NEAR KARBALA, Iraq, March 31 -- As an unidentified four-wheel-drive vehicle came barreling toward an intersection held by troops of the Army's 3rd Infantry Division, Capt. Ronny Johnson grew increasingly alarmed.

By Jim Bettinger

NEAR KARBALA, Iraq, March 31 -- As an unidentified four-wheel-drive vehicle came barreling toward an intersection held by troops of the Army's 3rd Infantry Division, Capt. Ronny Johnson grew increasingly alarmed. From his position at the intersection, he was heard radioing to one of his forward platoons of M2 Bradley Fighting Vehicles to alert it to what he described as a potential threat.

“Fire a warning shot,” he ordered as the vehicle kept coming. Then, with increasing urgency, he told the platoon to shoot a 7.62mm machine-gun round into its radiator. “Stop [messing] around!” Johnson yelled into the company radio network when he still saw no action being taken. Finally, he shouted at the top of his voice, “Stop him, Red 1, stop him!”

That order was immediately followed by the loud reports of 25mm cannon fire from one or more of the platoon's Bradleys.
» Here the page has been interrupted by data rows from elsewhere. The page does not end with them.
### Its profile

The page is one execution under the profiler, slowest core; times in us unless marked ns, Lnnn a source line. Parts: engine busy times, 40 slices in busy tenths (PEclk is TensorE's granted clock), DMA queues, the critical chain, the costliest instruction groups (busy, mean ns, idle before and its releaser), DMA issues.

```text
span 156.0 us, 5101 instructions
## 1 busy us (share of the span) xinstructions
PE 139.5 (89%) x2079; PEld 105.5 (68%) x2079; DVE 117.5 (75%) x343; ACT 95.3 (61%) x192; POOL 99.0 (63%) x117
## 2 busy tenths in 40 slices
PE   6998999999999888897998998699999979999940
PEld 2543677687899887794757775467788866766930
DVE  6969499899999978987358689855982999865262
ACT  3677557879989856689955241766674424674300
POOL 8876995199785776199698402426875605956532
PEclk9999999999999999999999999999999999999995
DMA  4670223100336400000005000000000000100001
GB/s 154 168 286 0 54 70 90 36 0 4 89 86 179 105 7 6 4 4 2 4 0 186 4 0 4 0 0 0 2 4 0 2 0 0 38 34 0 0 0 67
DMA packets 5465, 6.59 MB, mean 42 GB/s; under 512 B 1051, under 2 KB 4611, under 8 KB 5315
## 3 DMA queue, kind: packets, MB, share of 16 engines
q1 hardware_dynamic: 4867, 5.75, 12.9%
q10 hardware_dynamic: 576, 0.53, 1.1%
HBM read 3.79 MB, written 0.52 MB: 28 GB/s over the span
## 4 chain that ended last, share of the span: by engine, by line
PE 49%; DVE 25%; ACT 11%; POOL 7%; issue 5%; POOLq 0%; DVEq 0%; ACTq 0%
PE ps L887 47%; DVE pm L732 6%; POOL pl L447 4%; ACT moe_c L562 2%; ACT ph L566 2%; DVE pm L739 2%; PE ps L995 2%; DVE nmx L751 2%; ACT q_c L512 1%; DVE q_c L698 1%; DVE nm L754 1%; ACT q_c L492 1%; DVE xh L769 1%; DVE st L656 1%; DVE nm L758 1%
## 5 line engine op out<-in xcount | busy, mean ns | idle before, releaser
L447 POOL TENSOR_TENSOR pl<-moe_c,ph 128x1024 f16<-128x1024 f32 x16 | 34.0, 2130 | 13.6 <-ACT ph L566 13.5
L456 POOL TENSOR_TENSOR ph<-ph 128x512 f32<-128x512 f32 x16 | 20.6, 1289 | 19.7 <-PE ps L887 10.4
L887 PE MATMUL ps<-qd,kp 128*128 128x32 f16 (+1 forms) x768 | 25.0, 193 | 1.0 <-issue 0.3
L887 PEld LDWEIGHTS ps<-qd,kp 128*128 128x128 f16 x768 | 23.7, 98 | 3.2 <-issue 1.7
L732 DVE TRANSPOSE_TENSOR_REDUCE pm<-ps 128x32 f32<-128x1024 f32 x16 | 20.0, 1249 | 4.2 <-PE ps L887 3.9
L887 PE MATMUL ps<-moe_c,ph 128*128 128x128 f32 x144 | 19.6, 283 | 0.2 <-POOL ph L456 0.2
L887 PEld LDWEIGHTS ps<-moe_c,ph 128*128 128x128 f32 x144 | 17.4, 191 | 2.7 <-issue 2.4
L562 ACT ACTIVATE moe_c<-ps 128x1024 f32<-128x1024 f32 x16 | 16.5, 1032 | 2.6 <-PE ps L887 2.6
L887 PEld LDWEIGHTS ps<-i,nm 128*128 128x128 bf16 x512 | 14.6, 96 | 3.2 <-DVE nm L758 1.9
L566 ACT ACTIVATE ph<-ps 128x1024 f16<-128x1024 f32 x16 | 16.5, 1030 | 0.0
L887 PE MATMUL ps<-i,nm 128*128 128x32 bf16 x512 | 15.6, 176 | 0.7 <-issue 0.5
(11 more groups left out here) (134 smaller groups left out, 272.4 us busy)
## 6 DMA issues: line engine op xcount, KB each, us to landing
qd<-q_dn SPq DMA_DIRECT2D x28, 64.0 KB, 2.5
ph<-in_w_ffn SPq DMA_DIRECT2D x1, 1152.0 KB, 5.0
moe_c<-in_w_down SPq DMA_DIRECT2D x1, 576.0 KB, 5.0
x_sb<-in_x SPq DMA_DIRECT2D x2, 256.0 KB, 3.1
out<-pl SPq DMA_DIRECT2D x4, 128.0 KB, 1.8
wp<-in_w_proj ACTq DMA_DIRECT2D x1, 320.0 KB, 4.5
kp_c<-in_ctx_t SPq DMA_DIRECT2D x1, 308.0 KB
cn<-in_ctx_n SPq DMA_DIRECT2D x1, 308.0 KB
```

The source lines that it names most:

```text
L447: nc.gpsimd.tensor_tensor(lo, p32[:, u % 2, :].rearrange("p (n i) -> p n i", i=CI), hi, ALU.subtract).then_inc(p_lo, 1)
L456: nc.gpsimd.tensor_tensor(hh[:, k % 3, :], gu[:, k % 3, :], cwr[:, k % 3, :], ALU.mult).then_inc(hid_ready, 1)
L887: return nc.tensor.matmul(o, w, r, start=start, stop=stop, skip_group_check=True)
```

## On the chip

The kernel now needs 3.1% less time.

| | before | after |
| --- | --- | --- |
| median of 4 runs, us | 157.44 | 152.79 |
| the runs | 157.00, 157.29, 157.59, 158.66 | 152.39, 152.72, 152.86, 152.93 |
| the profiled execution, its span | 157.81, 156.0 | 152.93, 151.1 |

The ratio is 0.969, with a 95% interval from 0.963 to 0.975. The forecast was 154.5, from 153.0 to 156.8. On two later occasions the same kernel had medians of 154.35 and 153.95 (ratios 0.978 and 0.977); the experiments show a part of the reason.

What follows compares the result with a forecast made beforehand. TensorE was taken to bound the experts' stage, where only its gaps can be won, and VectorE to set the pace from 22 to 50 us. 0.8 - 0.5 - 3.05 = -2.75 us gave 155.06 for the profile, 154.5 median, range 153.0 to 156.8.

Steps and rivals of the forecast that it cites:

About half a dozen shots were heard in all.

"Cease fire!" Johnson yelled over the radio. Then, as he peered into his binoculars from the intersection on Highway 9, he roared at the platoon leader, "You just [expletive] killed a family because you didn't fire a warning shot soon enough!"

So it was that on a warm, hazy day in central Iraq, the fog of war descended on Bravo Company.

-- The Washington Post

When I read William Branigin's chilling account of this attack over breakfast on April 1 I thought, “Bingo! This is the payoff for embedding. This lets us see something we wouldn't otherwise see.”
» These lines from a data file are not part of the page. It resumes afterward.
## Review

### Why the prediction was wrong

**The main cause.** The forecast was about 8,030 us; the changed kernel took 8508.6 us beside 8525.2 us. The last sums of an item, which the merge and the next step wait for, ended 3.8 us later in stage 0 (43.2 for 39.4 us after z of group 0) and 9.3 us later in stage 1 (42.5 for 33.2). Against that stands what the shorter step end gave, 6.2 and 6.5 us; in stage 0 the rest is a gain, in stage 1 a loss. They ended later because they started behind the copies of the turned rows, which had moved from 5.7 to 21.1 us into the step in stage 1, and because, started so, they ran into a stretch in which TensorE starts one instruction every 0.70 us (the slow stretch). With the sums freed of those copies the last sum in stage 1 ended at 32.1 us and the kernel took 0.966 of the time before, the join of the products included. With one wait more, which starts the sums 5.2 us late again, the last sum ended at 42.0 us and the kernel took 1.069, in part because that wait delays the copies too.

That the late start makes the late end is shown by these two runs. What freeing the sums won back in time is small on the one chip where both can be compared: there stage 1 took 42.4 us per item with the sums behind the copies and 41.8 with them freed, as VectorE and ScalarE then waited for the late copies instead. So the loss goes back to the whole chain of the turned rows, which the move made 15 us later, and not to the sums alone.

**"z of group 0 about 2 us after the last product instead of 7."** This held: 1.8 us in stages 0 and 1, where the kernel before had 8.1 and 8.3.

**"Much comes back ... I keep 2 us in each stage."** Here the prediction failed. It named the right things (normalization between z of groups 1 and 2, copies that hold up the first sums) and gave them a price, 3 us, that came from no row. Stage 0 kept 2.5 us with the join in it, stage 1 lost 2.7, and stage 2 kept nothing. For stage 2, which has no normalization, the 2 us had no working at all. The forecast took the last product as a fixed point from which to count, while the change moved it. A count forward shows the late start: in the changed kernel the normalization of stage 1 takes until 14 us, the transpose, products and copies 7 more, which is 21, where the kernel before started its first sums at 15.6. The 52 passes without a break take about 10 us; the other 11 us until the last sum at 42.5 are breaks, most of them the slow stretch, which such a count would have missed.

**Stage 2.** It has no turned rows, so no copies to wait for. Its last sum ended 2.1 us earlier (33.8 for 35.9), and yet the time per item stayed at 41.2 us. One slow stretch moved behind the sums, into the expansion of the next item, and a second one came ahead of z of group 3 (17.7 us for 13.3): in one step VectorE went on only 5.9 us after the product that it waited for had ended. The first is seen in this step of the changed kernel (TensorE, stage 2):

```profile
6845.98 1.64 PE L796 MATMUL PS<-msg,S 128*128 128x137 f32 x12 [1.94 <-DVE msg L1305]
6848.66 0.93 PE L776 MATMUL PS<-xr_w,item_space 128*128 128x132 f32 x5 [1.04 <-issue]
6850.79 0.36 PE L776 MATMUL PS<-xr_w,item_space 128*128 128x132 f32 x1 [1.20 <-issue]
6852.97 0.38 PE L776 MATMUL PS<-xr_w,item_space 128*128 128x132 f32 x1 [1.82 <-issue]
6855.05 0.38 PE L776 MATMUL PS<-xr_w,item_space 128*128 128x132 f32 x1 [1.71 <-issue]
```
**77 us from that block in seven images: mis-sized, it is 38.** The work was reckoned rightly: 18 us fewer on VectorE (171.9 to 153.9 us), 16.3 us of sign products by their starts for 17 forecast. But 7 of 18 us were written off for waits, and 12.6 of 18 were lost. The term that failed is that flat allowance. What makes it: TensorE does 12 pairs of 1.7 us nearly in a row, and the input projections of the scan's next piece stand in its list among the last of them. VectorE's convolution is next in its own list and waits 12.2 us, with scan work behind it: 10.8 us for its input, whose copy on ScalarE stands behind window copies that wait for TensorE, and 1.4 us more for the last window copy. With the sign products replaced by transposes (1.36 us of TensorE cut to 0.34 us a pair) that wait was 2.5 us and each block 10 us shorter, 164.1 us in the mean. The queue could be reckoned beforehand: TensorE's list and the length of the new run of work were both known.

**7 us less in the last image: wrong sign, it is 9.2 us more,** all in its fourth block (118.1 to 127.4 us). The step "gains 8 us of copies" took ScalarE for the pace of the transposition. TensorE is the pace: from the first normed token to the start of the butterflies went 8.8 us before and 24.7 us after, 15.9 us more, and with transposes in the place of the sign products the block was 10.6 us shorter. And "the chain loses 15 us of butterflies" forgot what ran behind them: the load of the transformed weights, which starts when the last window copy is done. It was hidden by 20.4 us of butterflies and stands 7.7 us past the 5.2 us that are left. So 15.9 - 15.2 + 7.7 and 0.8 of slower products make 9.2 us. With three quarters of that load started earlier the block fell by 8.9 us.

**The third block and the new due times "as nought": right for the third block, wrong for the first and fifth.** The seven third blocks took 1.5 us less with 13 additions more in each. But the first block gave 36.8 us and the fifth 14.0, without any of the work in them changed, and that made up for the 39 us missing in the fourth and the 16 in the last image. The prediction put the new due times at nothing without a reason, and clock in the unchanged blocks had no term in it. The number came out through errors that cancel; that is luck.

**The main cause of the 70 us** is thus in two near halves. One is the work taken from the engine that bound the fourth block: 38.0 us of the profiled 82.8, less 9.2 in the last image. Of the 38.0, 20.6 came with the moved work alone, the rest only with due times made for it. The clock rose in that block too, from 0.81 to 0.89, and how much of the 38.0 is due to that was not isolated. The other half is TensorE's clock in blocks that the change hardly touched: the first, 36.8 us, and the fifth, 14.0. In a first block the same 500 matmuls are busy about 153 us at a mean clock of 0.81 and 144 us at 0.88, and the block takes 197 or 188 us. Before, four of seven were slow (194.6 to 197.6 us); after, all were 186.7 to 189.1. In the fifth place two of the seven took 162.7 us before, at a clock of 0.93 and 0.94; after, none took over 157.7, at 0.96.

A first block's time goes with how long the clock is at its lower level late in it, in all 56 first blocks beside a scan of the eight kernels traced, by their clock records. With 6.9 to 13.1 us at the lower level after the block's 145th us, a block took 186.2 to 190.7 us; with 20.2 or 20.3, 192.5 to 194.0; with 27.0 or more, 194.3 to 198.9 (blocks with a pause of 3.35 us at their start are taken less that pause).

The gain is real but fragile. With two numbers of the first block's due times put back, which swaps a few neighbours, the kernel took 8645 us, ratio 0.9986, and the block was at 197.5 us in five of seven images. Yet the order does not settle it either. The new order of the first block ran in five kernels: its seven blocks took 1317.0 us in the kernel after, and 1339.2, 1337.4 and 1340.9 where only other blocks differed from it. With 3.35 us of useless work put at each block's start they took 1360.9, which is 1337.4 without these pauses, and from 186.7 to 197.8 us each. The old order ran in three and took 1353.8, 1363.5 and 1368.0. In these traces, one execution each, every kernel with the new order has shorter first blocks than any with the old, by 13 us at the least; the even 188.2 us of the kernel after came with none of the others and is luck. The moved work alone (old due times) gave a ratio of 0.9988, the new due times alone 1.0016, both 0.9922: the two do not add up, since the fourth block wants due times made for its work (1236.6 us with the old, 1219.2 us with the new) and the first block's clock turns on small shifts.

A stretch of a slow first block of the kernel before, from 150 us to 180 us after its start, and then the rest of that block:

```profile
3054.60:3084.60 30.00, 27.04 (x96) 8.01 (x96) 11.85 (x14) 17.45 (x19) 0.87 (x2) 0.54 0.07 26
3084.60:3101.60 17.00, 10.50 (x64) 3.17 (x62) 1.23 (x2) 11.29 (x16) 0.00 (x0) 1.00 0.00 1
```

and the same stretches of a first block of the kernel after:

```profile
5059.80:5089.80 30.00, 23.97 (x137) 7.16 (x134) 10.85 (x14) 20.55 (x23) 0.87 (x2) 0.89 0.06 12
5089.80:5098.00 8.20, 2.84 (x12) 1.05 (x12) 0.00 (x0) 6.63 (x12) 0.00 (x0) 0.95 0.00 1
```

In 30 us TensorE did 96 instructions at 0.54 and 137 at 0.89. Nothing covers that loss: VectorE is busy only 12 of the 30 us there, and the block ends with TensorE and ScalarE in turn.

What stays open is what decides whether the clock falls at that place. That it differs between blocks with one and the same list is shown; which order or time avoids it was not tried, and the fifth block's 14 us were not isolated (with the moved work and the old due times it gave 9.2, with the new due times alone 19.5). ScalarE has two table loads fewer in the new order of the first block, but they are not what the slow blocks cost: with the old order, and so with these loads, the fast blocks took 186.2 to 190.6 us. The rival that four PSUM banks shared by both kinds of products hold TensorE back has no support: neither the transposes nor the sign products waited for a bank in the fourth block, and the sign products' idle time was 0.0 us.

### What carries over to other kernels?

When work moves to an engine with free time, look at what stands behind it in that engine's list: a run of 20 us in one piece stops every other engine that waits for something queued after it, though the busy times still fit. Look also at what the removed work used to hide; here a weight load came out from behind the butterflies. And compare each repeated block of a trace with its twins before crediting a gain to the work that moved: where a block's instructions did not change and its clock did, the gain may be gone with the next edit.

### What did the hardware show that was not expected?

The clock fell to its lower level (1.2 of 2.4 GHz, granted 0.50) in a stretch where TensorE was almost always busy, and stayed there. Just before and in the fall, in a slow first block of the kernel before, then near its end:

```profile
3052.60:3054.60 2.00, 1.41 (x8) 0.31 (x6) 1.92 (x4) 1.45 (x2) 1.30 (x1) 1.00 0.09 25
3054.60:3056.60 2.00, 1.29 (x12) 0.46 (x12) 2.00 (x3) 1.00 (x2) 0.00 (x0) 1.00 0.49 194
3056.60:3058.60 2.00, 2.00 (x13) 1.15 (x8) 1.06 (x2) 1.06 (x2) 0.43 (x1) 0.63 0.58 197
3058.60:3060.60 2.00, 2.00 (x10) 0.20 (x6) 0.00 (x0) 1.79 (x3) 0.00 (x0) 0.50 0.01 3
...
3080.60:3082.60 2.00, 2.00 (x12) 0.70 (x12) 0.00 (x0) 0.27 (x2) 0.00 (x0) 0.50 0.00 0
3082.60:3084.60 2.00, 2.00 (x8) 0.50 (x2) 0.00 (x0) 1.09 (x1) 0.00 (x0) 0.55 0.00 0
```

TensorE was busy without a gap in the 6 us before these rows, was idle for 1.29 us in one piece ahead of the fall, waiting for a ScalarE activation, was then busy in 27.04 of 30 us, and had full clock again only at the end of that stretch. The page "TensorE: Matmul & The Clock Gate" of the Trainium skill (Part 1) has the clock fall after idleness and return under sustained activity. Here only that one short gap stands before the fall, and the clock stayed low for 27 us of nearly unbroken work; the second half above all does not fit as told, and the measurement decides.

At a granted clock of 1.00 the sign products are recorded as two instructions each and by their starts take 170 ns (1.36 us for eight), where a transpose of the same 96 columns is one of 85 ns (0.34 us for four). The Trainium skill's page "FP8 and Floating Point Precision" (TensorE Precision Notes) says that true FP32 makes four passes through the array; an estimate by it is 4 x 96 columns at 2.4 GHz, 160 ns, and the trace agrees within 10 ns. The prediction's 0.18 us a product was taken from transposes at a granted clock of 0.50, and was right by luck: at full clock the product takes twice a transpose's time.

And I especially thought so when I contrasted Branigin's story with other accounts that had been filtered through official spokesmen. Indeed, one was deep in Branigin's story that same day:

[In Washington, the Pentagon issued a statement saying the vehicle was fired on after the driver ignored shouted orders and warning shots. The shooting, it said, is under investigation. According to the Pentagon account, the vehicle was a van carrying 13 women and children. Seven were killed, two were injured and four were unharmed, it said, without mentioning any men.]

We all know that the Pentagon's embedding program was controversial among journalists. Would reporters, videographers, still photographers and producers turn into acolytes for their units -- or could they maintain their independence? Would they be able to file without being censored --- or would embarrassing incidents prove to be off limits? Would they really be near the action -- or would they end up in units on the fringes?

The answer, to some degree, was all of the above.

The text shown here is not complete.